How do you make that transformation from words and sentences to a geometric structure?

We use various methods that are aimed at detecting structure in these data of syntactic parameters of world languages. For example, you might not have an explicit description of relations between variables, but you can detect some of them statistically.

Have you seen patterns in these language groups?

Yes, one of my students has carried out topological data analysis of these datasets which is aimed at detecting structure in these datasets which go beyond the type of structures identified by a linear classifier.  So, it can illuminate if a language is structured around a specific geometry. And we find from this analysis that different language families have different topologies. So, for example, the Indo-European language family exhibits a circular geometry which we don’t see in other language families. We think this represents some phenomenon which occurred in the development of the Indo-European language. These structures probably have a reasonable explanation in terms of historical linguistics.

Okay, so you see these specific structures but it’s still a bit of a mystery what gives rise to them?

Right. This is actually a general problem with topological data analysis methods. They allow you to see the structures but then it comes to the difficult part, which is interpreting what the structure means. Usually we think it has something to do with history and the way the language developed over time within the language family.

We mentioned Noam Chomsky earlier. Do you see your methods as a way to start digging into this idea of universal grammar?

Universal grammar is obviously a working hypothesis and it states that these binary variables that specify the grammar of a certain language are somehow wired in our brains. It’s difficult to pin down a certain point in the brain that corresponds to this universal grammar.

It would be interesting if we could develop dynamical models to understand language acquisition. One thing we have been working on is the development of a dynamical system model to understand how language change via interactions between different languages. There are a lot of studies of bilingual populations such as the English-Spanish speaking population in California where they use both languages with similar frequency. In those situations, you find switching phenomena where people start to use certain constructions that are natural in one language and use them in the other. This of course, then changes the structure of these languages.

Of course, if you’re a physics-minded person, you tend to view phenomena like this a bit like an Ising model where each of these parameters is like a spin variable that are either up or down and these tend to align based on the interaction between the two. But interestingly there are also relations among the variables within each language. So, you are trying to flip one of the spins but if it is tied to other spins, it won’t be able to flip because it is dependent on other variables. So, you get coupling, which is the interesting part of these dynamical language systems.

Hearing that, it does seem that you would regard language as having complex dynamics. But it also has a lot of structure. So how do those two things meet?
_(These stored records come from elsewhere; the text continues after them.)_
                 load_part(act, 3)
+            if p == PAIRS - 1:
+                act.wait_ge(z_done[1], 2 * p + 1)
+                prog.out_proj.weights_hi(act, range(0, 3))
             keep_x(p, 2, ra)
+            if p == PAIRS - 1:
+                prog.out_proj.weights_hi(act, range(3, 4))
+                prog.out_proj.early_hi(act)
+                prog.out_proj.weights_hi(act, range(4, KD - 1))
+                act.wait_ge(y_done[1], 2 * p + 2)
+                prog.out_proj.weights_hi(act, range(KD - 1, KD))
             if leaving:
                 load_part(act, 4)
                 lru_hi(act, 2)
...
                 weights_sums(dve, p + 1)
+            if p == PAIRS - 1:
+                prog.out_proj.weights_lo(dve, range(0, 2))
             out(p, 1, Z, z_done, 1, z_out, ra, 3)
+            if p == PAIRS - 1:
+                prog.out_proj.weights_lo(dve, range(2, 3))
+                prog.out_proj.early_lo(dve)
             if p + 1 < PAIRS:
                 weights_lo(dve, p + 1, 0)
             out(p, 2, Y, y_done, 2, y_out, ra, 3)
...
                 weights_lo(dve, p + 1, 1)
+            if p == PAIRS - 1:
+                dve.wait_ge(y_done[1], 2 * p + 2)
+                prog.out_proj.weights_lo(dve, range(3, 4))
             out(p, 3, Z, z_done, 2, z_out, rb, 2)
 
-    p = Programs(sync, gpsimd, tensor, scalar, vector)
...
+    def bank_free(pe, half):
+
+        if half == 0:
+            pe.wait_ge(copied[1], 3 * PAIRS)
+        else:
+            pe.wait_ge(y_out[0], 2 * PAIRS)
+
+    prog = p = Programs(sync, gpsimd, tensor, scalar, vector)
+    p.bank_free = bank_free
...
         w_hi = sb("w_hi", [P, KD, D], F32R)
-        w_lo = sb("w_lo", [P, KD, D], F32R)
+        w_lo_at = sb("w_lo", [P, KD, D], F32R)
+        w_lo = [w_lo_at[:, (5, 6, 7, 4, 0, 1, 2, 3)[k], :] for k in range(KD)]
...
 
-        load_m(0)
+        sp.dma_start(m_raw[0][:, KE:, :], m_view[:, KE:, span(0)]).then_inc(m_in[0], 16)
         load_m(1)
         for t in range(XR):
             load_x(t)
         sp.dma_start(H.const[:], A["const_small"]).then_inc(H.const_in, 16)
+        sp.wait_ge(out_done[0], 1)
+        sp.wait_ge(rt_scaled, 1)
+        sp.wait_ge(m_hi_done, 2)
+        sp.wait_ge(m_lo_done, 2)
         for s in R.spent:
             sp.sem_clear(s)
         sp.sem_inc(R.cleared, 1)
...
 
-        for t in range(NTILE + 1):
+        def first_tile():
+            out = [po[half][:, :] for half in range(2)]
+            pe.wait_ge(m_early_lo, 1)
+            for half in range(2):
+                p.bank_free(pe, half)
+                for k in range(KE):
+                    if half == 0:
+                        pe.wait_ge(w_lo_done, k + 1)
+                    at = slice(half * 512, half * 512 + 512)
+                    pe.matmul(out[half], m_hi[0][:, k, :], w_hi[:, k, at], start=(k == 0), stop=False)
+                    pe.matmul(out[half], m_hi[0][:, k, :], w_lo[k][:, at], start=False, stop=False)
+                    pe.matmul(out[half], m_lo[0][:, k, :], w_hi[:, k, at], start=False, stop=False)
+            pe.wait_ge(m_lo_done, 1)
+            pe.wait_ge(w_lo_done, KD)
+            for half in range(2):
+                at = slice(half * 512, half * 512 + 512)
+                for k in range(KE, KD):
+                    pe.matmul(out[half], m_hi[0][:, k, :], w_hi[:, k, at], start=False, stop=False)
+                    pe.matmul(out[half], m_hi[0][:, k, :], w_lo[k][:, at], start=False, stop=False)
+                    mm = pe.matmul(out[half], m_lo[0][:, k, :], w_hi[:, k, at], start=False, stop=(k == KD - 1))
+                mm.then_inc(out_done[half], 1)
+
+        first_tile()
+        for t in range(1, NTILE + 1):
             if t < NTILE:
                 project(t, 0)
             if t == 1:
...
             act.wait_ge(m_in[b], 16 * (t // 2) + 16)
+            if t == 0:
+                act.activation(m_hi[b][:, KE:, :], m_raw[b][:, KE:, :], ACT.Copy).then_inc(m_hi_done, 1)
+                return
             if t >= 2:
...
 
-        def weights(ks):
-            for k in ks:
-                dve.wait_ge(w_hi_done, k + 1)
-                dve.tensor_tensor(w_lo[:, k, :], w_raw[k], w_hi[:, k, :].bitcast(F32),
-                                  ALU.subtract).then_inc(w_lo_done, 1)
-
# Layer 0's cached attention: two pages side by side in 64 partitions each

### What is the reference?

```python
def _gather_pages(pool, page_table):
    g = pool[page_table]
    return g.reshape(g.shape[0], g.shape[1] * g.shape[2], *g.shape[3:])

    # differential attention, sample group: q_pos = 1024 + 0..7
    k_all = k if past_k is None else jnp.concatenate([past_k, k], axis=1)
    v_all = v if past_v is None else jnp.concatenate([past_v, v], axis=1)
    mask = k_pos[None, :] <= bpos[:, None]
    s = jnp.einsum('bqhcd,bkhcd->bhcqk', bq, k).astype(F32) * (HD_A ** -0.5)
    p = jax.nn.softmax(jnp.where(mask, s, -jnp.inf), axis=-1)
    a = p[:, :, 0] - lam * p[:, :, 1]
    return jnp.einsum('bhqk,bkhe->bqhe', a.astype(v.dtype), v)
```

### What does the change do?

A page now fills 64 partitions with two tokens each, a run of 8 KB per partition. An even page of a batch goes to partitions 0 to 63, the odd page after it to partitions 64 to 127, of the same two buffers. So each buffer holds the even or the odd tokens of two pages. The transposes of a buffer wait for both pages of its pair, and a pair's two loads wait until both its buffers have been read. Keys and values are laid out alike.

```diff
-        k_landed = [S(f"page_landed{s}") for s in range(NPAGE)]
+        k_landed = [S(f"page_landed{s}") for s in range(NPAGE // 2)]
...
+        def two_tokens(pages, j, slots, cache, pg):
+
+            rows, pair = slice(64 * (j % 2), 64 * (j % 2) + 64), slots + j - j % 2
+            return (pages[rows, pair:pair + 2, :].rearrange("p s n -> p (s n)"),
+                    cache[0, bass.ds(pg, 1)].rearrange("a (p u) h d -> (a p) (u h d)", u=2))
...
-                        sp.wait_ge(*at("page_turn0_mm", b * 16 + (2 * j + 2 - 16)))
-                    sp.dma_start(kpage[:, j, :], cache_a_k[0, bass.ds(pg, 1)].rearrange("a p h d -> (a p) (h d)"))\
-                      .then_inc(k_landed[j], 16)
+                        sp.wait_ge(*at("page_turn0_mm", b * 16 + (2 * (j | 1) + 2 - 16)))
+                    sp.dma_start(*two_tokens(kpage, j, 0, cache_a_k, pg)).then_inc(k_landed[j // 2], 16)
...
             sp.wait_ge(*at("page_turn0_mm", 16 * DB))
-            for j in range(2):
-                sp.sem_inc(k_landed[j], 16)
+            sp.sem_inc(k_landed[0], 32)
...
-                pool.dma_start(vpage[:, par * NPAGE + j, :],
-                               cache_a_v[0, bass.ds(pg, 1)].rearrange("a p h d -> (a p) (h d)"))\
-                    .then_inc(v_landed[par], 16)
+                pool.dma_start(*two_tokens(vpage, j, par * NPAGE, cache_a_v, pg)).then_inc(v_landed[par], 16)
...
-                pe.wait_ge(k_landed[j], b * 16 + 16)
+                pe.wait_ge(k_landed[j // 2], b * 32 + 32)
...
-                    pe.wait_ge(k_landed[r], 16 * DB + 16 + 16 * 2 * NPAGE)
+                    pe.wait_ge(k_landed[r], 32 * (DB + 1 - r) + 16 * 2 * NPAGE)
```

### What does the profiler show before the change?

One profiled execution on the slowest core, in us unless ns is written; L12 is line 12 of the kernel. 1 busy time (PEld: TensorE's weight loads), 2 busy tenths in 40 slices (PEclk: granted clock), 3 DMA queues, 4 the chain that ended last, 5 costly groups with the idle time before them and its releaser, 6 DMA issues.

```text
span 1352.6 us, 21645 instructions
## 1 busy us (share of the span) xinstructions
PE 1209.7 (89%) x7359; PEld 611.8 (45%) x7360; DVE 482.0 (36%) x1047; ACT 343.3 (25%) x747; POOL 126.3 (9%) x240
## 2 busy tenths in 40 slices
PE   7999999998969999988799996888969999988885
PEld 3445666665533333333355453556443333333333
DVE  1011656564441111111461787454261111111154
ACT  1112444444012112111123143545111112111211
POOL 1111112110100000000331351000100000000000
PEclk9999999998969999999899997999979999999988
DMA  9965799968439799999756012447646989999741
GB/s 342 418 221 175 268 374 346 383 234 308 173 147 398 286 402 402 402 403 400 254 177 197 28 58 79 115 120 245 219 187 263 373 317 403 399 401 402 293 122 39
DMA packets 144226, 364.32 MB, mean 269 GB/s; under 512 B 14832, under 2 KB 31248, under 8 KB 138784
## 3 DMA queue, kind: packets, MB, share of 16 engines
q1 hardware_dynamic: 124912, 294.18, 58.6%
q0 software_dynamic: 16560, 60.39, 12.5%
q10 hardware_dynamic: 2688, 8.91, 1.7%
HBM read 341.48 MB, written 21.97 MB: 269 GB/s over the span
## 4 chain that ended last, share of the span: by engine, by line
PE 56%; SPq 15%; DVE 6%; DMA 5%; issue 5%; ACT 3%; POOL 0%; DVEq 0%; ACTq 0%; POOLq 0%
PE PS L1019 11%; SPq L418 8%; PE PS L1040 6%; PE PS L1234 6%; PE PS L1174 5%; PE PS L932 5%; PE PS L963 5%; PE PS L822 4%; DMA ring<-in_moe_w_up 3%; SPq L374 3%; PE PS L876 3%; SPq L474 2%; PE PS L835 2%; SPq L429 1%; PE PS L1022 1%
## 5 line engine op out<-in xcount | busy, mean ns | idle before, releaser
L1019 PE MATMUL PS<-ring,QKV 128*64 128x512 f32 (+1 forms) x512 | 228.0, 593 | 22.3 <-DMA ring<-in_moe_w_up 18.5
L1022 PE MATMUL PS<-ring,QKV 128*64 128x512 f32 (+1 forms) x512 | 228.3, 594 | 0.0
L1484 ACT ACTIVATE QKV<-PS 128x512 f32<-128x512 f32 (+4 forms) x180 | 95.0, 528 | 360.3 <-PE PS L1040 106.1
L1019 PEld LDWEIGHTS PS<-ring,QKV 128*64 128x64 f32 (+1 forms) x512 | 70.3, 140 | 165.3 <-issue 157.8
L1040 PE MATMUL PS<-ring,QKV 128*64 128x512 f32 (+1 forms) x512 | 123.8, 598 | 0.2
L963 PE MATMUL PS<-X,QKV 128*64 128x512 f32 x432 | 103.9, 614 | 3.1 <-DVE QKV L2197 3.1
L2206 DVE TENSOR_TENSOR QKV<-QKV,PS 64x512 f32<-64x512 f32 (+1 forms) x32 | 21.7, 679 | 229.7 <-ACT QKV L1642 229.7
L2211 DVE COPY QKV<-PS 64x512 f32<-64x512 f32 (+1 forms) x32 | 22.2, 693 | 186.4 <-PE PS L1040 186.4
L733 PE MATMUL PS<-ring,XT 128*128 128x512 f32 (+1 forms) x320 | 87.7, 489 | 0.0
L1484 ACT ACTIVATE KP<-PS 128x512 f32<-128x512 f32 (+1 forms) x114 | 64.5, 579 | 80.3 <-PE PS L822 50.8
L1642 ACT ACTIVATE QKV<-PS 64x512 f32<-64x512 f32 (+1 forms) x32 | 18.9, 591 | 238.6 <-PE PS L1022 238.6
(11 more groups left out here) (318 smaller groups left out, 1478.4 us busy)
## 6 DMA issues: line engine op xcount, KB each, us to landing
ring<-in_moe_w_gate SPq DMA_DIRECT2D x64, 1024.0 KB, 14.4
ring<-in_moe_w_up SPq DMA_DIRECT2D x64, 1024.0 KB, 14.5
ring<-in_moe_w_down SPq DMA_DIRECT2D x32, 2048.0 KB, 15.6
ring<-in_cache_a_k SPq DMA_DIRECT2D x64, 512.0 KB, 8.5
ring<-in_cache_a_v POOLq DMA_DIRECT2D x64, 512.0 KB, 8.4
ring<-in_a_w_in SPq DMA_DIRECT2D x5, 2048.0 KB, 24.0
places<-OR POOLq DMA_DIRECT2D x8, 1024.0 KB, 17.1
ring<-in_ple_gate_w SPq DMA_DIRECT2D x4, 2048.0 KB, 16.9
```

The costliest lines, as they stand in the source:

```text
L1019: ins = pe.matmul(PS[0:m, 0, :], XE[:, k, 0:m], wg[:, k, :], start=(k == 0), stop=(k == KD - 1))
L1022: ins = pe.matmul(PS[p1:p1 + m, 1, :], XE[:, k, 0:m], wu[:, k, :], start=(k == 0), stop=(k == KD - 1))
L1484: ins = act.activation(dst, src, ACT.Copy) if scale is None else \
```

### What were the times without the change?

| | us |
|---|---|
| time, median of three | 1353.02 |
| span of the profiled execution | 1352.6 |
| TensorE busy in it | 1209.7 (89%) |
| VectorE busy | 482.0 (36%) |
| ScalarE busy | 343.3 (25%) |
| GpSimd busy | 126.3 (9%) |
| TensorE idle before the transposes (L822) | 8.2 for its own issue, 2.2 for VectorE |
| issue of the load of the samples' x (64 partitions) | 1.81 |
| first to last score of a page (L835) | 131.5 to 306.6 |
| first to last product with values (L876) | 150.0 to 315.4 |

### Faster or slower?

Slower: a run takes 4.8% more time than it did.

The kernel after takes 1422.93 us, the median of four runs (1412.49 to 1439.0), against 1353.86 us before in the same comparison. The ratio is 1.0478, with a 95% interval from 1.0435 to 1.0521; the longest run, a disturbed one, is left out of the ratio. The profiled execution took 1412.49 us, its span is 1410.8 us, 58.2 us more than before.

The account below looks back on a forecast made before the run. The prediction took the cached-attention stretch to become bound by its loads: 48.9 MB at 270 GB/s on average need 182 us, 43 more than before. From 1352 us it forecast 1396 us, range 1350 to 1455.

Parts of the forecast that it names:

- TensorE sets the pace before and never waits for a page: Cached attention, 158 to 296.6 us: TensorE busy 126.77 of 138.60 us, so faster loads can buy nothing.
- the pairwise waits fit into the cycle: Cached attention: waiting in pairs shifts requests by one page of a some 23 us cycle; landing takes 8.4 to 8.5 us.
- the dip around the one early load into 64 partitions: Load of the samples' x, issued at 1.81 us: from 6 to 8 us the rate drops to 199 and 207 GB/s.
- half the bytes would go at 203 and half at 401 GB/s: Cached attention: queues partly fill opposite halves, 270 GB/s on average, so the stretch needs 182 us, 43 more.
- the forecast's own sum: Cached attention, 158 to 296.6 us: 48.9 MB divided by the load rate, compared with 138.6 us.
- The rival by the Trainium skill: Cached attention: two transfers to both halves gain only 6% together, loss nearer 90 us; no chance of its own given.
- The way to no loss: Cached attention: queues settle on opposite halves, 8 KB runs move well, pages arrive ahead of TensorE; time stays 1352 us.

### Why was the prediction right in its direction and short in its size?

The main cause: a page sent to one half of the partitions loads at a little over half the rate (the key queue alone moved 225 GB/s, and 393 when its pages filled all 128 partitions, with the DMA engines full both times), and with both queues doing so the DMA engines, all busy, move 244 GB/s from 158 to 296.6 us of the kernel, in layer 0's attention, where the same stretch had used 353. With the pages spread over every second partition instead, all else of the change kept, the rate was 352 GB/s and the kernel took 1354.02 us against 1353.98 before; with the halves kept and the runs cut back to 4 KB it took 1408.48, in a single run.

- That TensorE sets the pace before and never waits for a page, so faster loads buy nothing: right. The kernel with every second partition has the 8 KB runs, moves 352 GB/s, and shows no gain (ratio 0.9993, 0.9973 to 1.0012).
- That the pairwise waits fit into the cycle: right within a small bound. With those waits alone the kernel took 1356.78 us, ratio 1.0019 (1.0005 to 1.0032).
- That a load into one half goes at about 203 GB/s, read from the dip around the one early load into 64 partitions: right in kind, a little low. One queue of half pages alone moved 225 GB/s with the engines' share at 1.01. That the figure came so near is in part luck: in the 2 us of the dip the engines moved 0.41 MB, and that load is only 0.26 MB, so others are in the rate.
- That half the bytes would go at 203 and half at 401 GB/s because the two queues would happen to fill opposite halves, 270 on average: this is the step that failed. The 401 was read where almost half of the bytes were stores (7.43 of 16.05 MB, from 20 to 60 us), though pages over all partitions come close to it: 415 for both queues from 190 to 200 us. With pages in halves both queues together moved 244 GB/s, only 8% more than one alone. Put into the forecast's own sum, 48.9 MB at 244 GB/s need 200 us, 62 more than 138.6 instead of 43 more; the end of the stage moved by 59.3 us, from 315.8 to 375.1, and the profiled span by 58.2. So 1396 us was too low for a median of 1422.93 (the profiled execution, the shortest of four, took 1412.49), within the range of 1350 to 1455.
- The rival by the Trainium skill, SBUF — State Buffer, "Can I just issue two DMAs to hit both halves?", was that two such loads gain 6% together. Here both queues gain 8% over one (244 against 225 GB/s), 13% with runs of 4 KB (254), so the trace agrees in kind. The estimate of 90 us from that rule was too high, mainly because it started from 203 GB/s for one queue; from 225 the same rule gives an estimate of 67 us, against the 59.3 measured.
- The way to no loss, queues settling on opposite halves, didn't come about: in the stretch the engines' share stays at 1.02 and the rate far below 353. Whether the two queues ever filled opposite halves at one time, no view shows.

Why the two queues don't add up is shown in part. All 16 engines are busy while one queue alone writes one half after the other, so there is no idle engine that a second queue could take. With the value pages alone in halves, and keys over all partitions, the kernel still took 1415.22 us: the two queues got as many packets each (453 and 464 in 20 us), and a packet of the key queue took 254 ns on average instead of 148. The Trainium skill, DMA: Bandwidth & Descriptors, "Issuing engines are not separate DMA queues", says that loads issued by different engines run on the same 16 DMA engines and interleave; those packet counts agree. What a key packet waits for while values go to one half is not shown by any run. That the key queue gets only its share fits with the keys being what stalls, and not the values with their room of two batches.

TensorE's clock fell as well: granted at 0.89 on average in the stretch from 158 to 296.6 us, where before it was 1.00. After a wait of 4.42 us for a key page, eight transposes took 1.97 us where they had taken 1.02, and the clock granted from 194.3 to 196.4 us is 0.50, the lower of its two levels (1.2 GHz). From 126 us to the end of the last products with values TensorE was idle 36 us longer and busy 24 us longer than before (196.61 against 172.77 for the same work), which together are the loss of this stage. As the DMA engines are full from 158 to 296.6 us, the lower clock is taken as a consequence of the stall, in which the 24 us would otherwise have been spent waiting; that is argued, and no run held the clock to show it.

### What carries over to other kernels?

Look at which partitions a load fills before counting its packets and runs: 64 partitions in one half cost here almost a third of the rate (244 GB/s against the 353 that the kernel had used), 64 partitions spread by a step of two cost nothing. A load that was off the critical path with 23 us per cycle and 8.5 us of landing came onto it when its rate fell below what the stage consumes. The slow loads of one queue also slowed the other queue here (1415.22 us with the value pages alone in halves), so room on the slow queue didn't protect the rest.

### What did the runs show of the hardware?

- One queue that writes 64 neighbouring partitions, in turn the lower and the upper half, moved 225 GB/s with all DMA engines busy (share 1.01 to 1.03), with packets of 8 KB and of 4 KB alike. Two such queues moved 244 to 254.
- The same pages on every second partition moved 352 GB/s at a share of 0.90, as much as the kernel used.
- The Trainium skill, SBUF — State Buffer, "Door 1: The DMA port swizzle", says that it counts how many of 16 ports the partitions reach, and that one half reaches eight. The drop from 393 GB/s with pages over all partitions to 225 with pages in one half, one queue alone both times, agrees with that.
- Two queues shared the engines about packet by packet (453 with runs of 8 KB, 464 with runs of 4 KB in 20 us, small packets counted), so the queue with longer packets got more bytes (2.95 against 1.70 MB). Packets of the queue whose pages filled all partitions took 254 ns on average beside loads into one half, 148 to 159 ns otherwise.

That’s an interesting question because you would like to have some measure of the complexity in a language. It is a long-standing question in linguistics to find good measures of complexity in language. There are many different ways you can think about the complexity of a language. At the word level you may think about a language with a lot of cases, conjugated verbs and generally a lot of modification of words, which may be one possible measure of complexity.

At the level of syntax, it’s a difficult question to come up with a good measure of complexity. This is an interesting mathematical question to think about: What is a good measure of syntactic complexity of languages?

Measuring complexity in languages. Something to think about indeed! Many thanks Prof. Marcolli for the fascinating talk.